**EXERCISE AIM**
Where in the records does the word "memset" appear? Copy each line that holds it.

**DATA UNDER STUDY**

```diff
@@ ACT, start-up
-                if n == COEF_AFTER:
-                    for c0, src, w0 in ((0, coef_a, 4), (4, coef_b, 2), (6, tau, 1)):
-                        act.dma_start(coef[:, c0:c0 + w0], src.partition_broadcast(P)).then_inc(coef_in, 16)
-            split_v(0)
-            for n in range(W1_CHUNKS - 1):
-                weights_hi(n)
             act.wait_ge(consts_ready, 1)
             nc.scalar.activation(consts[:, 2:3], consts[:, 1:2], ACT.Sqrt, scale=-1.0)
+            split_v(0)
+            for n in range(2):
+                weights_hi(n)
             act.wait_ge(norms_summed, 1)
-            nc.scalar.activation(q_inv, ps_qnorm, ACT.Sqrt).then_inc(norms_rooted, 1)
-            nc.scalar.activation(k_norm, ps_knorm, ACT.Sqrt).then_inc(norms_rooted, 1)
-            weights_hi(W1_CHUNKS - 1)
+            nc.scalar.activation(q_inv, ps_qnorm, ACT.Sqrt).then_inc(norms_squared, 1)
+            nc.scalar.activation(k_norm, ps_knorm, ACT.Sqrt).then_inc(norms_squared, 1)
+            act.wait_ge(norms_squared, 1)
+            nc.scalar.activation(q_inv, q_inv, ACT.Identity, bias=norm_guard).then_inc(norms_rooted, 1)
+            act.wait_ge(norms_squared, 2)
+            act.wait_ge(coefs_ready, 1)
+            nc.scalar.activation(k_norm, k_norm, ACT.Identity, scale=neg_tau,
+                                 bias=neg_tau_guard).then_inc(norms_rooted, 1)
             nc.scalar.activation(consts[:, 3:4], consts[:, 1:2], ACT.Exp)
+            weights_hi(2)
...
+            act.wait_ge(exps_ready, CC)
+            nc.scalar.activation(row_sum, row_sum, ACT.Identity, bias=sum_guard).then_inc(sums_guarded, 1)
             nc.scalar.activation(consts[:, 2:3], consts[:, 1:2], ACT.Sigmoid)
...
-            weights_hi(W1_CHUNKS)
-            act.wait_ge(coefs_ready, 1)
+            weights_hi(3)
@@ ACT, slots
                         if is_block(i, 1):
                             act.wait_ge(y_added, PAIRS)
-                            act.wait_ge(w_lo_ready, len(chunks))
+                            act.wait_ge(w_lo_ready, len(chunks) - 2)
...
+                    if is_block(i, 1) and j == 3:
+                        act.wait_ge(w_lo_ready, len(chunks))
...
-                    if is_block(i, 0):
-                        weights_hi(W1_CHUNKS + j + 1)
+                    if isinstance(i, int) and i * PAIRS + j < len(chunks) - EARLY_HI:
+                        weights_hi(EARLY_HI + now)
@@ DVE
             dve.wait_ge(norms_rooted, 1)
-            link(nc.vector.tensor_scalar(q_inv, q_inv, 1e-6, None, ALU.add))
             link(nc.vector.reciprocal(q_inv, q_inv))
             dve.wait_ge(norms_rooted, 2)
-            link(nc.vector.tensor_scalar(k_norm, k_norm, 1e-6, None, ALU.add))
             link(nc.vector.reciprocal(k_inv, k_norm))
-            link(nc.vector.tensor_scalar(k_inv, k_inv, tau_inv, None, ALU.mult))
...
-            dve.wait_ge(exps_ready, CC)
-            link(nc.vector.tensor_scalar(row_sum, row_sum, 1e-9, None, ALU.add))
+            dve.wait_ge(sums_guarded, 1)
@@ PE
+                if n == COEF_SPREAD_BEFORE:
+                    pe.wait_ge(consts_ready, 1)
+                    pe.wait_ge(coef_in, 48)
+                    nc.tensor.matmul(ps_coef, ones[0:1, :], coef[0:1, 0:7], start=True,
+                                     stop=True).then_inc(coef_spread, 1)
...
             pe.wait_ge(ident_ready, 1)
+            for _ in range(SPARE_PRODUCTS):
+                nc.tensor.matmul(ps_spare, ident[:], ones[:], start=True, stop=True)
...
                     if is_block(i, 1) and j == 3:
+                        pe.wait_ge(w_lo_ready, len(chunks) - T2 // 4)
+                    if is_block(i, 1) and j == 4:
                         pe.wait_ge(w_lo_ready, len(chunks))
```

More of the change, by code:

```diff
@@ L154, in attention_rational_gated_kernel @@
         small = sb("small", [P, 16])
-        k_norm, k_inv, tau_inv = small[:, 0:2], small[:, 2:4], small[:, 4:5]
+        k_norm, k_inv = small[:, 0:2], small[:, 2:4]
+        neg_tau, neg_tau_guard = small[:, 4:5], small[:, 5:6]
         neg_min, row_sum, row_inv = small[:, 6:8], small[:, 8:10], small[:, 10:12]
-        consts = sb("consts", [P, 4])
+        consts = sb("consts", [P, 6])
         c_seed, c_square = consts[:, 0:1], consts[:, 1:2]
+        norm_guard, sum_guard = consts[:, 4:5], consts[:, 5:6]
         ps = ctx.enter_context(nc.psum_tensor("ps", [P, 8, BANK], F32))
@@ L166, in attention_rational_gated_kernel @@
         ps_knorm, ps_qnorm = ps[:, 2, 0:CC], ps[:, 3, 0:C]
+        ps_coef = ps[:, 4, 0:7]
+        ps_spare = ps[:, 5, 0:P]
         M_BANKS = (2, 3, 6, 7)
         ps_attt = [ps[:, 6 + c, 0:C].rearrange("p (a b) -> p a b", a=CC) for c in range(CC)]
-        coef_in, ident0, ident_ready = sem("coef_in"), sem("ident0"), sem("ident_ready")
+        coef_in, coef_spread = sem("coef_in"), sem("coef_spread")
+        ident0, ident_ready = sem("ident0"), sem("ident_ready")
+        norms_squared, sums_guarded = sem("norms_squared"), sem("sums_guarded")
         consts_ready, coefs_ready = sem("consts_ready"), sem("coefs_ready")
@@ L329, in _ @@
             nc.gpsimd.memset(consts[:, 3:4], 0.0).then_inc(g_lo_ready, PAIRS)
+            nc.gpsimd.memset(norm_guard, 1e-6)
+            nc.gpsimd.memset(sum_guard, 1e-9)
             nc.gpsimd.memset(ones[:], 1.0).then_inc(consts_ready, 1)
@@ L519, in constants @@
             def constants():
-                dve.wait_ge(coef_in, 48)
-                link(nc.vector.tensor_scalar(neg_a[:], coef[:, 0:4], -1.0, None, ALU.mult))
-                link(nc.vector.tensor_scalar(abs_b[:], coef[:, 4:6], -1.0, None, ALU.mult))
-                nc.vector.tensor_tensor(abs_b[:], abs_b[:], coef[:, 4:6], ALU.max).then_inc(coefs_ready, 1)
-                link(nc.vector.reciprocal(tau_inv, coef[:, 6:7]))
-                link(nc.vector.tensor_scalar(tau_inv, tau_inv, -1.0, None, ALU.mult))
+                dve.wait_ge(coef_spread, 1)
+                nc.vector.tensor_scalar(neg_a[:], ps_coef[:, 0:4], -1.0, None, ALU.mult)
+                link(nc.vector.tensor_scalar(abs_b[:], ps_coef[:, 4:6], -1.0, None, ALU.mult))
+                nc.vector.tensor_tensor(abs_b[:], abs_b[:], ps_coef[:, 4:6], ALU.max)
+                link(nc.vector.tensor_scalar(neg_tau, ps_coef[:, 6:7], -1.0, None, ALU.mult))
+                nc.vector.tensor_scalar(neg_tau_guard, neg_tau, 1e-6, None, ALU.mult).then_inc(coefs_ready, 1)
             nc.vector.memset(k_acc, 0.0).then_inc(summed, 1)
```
==
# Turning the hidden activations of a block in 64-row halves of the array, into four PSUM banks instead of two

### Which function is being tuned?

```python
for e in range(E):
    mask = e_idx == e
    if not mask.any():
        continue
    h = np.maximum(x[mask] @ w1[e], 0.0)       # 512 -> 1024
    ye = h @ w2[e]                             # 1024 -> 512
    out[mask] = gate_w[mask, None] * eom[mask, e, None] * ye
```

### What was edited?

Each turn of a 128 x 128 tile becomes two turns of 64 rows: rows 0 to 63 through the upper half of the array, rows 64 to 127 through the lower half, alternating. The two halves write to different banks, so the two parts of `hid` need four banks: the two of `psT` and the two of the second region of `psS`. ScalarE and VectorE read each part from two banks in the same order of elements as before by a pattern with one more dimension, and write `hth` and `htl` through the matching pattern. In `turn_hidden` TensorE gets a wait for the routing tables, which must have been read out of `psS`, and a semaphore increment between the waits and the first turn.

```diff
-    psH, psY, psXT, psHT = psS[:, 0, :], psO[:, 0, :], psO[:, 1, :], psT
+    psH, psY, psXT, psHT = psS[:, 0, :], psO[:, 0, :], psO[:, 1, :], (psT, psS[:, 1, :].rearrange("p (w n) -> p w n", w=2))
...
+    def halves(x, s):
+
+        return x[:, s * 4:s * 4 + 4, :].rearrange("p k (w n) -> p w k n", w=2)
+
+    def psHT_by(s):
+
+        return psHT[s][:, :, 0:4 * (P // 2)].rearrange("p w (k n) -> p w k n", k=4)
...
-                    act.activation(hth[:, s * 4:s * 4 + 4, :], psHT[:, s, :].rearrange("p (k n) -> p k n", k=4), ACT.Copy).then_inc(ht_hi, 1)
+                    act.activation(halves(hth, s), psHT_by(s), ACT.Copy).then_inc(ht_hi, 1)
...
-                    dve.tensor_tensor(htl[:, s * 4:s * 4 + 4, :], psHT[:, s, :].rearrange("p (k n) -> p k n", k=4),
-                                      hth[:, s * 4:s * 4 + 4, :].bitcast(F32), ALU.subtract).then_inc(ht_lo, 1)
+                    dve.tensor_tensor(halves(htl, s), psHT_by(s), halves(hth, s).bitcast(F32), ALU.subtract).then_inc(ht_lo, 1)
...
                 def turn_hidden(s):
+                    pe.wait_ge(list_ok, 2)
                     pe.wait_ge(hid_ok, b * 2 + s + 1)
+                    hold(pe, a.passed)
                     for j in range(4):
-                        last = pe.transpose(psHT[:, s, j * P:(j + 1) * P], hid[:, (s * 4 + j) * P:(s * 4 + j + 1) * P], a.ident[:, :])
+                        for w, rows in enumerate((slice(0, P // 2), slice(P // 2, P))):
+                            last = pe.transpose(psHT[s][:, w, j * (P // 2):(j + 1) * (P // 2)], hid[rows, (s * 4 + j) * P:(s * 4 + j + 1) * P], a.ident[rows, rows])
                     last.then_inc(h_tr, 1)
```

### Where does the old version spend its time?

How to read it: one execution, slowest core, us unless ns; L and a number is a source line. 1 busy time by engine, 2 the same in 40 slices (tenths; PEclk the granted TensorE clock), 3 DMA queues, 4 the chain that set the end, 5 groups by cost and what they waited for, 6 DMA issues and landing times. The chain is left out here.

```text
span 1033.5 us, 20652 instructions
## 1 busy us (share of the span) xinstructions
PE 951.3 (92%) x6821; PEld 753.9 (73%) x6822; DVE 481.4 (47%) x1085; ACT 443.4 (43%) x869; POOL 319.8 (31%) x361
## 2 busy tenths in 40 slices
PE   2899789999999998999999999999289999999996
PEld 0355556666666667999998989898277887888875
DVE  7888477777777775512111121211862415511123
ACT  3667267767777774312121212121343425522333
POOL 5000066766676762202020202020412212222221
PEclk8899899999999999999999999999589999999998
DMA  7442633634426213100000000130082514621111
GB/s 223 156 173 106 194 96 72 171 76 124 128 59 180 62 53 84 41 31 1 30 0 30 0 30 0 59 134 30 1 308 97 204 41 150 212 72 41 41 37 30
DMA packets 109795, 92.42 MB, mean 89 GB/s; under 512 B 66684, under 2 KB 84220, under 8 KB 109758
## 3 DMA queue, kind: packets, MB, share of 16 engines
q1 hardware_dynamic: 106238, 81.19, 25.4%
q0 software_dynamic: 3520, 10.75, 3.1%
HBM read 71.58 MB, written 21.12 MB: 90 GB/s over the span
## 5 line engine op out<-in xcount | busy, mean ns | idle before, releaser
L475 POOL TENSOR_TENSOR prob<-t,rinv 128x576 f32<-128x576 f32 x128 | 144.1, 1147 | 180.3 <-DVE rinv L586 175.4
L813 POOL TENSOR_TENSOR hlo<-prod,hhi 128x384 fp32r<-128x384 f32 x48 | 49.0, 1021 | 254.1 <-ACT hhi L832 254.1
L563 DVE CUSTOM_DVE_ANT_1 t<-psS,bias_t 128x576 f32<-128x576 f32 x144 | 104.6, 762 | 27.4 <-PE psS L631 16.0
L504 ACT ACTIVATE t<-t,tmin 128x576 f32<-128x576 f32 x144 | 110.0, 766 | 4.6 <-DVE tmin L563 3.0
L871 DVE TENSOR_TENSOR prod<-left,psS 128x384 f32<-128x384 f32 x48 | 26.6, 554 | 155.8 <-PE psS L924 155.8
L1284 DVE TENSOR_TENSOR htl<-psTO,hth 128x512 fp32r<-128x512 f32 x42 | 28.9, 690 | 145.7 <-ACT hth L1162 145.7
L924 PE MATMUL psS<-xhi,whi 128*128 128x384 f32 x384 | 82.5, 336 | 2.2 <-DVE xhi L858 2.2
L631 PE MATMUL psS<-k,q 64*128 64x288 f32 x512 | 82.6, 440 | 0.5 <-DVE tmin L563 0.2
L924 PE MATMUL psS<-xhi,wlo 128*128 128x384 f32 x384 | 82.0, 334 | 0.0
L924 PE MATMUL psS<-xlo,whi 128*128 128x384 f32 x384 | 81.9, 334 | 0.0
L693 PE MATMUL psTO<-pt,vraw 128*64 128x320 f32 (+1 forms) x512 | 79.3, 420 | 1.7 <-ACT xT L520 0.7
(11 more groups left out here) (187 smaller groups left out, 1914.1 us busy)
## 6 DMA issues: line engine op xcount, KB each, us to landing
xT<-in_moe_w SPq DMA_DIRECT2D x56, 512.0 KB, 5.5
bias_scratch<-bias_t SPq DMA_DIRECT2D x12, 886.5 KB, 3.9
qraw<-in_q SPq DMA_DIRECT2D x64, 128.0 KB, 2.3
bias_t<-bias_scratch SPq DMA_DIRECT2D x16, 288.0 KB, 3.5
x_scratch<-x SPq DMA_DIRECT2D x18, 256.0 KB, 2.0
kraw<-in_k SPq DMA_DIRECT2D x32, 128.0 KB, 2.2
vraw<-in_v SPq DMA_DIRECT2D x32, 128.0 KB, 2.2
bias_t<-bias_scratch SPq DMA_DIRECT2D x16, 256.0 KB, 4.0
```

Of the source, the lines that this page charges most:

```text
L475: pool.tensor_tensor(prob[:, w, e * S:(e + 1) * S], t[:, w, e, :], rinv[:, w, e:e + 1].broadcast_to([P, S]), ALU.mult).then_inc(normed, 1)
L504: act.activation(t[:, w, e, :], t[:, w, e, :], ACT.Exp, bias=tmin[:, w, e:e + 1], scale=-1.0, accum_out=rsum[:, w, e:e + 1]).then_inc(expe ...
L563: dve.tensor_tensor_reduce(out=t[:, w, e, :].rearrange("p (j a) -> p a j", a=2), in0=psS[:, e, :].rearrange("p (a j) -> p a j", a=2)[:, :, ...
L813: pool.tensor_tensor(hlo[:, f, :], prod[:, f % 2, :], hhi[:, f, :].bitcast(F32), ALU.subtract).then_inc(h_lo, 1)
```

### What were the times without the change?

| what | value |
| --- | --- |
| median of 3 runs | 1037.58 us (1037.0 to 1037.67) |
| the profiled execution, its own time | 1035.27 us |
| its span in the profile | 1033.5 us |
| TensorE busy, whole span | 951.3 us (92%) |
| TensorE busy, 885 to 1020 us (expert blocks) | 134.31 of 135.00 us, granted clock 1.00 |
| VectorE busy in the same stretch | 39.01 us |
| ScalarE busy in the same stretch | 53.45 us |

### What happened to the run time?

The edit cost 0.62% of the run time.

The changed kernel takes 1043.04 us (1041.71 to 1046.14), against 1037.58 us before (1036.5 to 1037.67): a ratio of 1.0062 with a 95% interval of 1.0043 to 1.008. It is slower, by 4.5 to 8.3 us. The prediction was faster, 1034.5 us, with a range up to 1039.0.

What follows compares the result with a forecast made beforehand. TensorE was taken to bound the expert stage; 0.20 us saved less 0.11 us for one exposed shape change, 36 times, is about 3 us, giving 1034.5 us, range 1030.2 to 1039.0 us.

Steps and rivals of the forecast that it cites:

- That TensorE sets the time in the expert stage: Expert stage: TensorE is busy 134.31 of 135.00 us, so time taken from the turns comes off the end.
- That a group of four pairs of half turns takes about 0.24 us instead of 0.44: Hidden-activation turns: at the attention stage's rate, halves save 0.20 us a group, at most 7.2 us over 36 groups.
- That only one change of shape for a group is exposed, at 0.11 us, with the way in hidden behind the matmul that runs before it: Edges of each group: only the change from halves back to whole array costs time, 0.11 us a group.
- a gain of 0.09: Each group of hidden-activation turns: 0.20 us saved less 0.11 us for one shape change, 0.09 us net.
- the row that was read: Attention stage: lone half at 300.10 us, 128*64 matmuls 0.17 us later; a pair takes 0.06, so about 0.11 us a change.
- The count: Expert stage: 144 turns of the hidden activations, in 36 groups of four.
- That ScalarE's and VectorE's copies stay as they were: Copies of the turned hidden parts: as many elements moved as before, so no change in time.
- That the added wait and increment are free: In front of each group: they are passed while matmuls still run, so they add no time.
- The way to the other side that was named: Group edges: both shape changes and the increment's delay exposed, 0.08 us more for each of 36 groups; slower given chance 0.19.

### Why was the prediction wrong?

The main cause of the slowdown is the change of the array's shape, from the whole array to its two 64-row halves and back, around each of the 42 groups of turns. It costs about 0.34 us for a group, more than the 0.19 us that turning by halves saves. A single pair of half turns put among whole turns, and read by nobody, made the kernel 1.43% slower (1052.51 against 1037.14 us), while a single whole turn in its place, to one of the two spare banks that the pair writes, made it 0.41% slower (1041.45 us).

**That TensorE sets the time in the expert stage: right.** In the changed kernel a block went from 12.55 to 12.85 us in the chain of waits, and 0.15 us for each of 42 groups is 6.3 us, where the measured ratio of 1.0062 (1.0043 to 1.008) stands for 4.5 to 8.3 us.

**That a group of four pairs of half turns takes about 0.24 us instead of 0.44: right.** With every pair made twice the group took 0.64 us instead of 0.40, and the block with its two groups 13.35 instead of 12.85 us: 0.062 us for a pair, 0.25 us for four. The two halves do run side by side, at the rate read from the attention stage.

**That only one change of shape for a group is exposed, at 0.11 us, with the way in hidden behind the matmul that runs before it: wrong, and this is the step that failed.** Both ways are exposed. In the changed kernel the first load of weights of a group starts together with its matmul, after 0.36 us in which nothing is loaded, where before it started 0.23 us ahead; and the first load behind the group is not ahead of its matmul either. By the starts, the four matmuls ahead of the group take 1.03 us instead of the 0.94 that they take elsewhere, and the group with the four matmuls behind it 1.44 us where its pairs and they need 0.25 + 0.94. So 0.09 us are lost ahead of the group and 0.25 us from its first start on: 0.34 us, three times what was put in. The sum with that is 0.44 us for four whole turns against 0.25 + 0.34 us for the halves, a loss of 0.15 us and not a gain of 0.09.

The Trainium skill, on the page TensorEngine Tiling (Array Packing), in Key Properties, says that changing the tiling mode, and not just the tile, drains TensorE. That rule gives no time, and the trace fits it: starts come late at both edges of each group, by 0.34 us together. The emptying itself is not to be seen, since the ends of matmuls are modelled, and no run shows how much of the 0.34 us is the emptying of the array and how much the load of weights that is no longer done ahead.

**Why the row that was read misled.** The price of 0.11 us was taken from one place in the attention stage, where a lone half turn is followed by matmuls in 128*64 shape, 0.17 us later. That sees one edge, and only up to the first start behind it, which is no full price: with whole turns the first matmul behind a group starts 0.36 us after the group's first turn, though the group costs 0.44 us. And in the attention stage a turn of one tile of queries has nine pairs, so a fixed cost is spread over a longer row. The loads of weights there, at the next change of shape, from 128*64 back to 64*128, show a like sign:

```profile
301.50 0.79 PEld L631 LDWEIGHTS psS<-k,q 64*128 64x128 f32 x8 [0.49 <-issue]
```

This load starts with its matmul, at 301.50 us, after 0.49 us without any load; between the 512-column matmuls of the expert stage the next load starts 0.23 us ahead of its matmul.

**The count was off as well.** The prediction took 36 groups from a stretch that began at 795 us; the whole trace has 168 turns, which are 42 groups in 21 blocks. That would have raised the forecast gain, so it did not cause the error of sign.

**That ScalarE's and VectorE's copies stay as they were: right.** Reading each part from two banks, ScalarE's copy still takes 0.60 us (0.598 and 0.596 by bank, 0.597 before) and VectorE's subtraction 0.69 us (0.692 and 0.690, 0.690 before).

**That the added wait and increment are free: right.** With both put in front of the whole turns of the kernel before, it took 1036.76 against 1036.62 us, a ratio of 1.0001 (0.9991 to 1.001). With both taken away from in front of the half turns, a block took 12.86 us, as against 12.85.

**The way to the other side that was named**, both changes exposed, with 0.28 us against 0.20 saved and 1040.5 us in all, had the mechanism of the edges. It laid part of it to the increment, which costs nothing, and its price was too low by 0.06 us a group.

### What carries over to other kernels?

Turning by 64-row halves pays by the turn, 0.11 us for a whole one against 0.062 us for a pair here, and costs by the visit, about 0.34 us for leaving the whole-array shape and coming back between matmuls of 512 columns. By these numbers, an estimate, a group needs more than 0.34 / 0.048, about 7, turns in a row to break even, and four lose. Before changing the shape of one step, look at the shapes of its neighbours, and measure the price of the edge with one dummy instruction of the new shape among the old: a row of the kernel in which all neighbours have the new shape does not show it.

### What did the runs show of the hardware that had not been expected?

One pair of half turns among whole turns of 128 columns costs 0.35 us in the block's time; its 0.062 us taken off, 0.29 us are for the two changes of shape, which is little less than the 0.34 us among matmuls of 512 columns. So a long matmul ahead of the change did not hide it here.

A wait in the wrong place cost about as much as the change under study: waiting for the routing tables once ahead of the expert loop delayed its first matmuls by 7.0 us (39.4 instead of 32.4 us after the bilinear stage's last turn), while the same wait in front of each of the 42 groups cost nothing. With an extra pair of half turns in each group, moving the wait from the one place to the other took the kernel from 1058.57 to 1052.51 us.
--
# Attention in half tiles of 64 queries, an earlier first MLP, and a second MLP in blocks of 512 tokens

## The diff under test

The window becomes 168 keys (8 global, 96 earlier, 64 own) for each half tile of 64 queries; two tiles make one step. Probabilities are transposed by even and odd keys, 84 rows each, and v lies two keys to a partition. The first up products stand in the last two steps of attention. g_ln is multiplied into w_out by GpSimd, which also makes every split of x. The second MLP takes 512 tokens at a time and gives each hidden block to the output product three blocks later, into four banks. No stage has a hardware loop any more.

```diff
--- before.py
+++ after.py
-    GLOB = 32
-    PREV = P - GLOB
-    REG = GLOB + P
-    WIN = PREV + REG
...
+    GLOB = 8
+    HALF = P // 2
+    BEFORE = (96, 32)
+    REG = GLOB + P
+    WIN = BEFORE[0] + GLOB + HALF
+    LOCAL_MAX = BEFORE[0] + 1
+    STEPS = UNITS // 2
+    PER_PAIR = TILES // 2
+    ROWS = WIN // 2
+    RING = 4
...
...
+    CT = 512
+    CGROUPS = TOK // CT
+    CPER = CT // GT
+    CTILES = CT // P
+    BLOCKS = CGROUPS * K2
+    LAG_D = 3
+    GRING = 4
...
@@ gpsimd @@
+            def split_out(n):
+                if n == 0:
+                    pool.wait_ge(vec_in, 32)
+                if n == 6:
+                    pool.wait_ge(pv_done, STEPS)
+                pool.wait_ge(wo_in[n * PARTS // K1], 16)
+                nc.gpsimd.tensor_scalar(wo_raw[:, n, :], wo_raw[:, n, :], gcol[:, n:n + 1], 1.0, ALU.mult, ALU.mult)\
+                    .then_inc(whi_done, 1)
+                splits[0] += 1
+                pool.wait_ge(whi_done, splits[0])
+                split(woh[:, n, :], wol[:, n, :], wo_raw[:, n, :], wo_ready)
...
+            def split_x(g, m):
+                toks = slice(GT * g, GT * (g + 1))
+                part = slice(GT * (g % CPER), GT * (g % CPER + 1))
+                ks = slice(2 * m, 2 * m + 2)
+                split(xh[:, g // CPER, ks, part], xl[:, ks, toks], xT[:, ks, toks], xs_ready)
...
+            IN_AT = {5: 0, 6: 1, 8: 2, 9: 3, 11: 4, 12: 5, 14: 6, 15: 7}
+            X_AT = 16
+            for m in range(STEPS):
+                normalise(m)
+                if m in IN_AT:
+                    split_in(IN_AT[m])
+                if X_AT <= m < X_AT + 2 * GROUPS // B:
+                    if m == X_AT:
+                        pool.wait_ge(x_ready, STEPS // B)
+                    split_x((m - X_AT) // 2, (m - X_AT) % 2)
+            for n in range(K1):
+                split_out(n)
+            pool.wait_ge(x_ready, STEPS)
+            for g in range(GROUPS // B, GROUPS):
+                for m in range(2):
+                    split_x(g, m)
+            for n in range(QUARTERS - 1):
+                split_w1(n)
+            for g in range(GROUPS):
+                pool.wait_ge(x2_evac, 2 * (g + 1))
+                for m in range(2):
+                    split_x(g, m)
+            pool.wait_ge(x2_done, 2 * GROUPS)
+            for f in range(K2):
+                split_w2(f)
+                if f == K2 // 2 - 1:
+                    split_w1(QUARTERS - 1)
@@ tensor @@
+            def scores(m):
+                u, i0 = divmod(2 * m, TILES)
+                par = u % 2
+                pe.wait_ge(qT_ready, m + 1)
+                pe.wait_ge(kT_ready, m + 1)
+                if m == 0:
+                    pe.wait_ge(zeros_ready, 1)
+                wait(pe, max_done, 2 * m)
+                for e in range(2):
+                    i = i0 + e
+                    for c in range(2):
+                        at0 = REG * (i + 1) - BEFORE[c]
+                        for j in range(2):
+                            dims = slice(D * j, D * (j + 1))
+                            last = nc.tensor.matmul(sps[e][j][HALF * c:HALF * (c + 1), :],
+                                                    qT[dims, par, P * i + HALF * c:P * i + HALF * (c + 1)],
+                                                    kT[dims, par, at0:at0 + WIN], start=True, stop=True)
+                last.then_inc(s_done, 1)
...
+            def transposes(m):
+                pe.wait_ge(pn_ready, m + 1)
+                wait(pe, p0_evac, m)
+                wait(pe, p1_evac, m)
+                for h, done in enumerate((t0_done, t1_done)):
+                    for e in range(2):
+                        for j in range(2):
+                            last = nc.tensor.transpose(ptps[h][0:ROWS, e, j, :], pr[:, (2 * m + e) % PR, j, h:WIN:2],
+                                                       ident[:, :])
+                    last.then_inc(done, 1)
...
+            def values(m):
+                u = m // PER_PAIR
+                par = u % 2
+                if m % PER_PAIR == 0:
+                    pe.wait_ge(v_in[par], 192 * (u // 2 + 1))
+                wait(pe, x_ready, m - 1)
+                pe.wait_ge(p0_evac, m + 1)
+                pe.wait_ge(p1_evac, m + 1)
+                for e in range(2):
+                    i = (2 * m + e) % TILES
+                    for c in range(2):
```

**RESULT BELOW**
             nc.gpsimd.memset(consts[:, 3:4], 0.0).then_inc(g_lo_ready, PAIRS)
+            nc.gpsimd.memset(norm_guard, 1e-6)
+            nc.gpsimd.memset(sum_guard, 1e-9)
             nc.gpsimd.memset(ones[:], 1.0).then_inc(consts_ready, 1)
             nc.vector.memset(k_acc, 0.0).then_inc(summed, 1)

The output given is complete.